↓
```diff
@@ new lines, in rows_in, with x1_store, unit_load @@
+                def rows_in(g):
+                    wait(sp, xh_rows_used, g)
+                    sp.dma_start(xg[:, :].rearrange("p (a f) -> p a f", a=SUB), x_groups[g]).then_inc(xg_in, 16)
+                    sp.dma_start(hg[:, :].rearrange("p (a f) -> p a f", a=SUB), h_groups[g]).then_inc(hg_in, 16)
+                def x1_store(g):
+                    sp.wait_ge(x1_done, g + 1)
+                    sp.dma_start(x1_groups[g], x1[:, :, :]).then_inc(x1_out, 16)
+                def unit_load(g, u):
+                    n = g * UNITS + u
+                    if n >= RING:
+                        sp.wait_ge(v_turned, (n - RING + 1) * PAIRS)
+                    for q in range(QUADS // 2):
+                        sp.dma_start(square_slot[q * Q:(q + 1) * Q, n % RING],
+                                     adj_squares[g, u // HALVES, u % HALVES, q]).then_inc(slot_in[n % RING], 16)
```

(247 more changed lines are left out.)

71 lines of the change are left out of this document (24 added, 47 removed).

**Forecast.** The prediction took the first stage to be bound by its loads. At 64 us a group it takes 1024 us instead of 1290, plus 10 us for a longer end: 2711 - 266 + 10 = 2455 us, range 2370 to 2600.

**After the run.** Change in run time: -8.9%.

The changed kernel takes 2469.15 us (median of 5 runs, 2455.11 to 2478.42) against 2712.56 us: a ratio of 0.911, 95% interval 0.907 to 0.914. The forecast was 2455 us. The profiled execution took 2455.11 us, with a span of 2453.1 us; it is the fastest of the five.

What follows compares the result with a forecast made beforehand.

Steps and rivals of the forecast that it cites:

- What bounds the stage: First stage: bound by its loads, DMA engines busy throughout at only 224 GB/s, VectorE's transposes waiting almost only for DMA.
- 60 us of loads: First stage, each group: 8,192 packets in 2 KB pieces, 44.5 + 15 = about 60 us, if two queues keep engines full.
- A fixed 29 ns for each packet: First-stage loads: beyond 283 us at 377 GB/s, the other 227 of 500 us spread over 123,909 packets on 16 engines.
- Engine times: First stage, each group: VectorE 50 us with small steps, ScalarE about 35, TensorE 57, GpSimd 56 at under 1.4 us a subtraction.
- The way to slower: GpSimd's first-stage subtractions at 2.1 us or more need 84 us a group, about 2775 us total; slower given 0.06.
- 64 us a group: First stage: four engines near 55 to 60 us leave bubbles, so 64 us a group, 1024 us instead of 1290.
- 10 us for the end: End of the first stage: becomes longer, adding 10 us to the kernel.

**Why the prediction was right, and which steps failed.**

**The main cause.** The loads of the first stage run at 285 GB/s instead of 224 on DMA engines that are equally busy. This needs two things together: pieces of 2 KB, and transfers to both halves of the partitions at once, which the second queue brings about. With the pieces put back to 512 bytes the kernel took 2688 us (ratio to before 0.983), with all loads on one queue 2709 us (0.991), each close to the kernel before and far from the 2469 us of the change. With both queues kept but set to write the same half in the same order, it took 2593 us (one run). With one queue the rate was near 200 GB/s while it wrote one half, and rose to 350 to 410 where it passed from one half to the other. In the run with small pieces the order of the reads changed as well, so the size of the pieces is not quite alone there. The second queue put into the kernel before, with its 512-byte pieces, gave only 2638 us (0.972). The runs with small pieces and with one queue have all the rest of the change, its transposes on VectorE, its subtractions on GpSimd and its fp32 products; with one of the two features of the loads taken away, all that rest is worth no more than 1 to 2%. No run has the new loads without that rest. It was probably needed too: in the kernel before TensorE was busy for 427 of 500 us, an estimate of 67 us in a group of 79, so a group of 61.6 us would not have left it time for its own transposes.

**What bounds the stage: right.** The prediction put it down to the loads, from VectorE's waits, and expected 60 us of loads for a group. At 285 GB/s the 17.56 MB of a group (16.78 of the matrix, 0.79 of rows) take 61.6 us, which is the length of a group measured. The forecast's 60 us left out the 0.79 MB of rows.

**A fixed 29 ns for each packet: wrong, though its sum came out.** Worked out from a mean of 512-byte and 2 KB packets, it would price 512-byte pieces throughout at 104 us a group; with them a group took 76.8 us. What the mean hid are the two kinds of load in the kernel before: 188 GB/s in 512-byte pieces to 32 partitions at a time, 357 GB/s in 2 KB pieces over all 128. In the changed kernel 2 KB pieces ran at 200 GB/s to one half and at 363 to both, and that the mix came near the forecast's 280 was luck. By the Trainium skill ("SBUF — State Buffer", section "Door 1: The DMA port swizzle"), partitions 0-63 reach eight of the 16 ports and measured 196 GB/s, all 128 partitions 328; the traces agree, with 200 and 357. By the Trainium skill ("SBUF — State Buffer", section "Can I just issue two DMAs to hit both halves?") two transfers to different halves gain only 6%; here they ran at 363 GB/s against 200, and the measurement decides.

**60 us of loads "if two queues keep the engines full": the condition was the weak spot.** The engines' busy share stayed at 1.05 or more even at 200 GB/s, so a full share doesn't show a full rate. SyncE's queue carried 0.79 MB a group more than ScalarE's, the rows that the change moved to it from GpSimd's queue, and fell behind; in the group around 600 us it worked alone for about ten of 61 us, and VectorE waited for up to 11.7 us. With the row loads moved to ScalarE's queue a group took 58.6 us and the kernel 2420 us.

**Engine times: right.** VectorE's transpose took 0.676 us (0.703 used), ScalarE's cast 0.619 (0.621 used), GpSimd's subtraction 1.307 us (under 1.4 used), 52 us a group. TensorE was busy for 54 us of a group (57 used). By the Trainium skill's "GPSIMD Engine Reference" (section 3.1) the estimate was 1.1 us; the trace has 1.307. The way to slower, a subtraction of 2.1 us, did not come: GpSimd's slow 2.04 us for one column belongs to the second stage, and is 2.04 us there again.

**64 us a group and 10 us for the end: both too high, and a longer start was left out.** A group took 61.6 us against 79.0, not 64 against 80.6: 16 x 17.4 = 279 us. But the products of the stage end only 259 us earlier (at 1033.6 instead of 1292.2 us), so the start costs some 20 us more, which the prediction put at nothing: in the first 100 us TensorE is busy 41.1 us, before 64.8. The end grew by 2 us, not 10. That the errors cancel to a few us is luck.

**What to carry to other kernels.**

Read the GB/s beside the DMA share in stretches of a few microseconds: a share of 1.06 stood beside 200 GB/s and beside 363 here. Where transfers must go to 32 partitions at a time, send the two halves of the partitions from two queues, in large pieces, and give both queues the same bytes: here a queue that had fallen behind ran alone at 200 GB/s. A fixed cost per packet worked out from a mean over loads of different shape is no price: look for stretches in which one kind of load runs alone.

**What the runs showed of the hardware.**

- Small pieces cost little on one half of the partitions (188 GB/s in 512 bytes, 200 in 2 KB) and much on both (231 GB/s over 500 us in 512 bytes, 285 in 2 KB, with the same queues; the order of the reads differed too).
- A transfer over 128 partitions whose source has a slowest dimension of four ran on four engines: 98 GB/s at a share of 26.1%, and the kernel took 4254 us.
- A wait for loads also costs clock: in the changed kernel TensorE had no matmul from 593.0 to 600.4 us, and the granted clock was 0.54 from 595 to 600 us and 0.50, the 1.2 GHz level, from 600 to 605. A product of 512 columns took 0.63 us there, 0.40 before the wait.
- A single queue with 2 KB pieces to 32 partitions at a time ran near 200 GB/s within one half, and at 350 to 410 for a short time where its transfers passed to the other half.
↑
*Activity*: Count of lines that include "bounds" in the records above: write that value only.

*Reply*: 2